Know yourself (gnosce teipsum) in relation to your overt intentions and your hidden motives, in relation to your thinking, your physical functioning, and to those greater not-selves, who see to it that, despite all the ego's attempts at sabotage, the thinking shall be tolerably relevant and the functioning not too abnormal. Be totally aware of what you do and think and of persons, with whom you are in relationship, the events which prompt you at every moment of your existence. Be aware impartially, realistically, without judging, without reacting in terms of remembered words to your present cognitive reactions.
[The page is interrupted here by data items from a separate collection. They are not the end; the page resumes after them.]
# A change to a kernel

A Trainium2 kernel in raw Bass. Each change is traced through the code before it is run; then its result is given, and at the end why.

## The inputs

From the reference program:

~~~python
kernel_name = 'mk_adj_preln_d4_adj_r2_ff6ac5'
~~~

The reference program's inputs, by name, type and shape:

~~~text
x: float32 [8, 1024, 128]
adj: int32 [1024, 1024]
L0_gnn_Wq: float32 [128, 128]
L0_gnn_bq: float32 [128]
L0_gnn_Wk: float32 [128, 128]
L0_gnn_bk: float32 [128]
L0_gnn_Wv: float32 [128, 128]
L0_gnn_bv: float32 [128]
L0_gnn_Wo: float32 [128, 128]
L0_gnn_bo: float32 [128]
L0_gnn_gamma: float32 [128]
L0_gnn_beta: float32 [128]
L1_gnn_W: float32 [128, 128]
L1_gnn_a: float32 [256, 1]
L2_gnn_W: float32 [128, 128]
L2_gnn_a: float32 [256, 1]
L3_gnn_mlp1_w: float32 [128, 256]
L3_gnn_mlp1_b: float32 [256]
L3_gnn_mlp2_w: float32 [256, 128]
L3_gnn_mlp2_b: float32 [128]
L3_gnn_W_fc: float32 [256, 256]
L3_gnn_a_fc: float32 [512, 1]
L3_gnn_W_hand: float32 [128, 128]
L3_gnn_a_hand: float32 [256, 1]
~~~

If you do this, the memory will be emptied, knowledge and pseudoknowledge will be relegated to their proper place, and you will have understanding--in other words, you will be in direct contact with reality at every instant.

NOTES ON ZEN

In itself the world is a continuum; but when we think about it in terms of words, we are compelled, by the very nature of our vocabulary and syntax, to conceive of it as a something composed of separate things and distinct classes. Working upon the immediate data of reality, our consciousness fabricates the universe we actually live in. In the Hinayana scriptures craving and aversion are named as the factors making for the pluralization of Suchness, the illusion of discreteness, egoity and the autonomy of the individual. To these world distorting vices of the will the Mahayana philosophers add the intellectual vice of verbalized thinking. The universe inhabited by ordinary, unregenerate people is largely homemade--a product of our desires, our hatreds and our language. By ascesis a man can learn to see the world, not through the refracting medium of craving and aversion, but as it is in itself. ("Blessed are the pure in heart, for they shall see God.") By meditation he can by-pass language--by-pass it at last so completely that his individual consciousness, deverbalized, becomes one with the unitary Consciousness of Suchness. In meditation according to the methods of Zen, deverbalization of consciousness is achieved through the curious device of the koan.

Any verbal formula--even a formula which correctly expresses the facts--can become, for the mind that takes it too seriously and idolatrously worships it as though it were the reality symbolized by the words, an obstacle in the way of immediate experience.

SYMBOL AND IMMEDIATE EXPERIENCE

There are two main kinds of religion. There is the religion of immediate experience (the religion, in the words of Genesis, of hearing the voice of God while walking in the Garden in the cool of the evening--the religion of direct acquaintance with the Divine in the world), and there is the religion of symbols (the religion of the imposition of order and meaning upon the world through verbal or nonverbal symbols and their manipulation--the religion of knowledge about the Divine rather than direct acquaintance with the Divine).

I take it that the mystical experience is essentially the being aware of and, while the experience lasts, being identified with a form of pure consciousness--of unstructured, transpersonal consciousness, lying, so to speak, upstream from the ordinary discursive consciousness of every day. It is a non-egotistic consciousness, a kind of formless and timeless consciousness, which seems to underlie the consciousness of the separate ego in time.

Now, why should this sort of consciousness be regarded as valuable? I think for two reasons: First of all, it is regarded as valuable because of the self-evident sensibility of value, as William Law would say. It is regarded as intrinsically valuable just as aesthetically the experience of beauty is regarded as valuable. It is like the experience of beauty, but much more so, so to speak. And it is valuable, secondarily, because as a matter of empirical experience it does bring about changes in thought and character and feeling which the experiencer and those about him regard as manifestly desirable. It makes possible a sense of unity, of solidarity, with the world. It brings about the possibility of a kind of universal love and compassion, that kind of ungrudging love and compassion which is stressed so much in the gospel, where Christ says, "Judge not, that ye be not judged."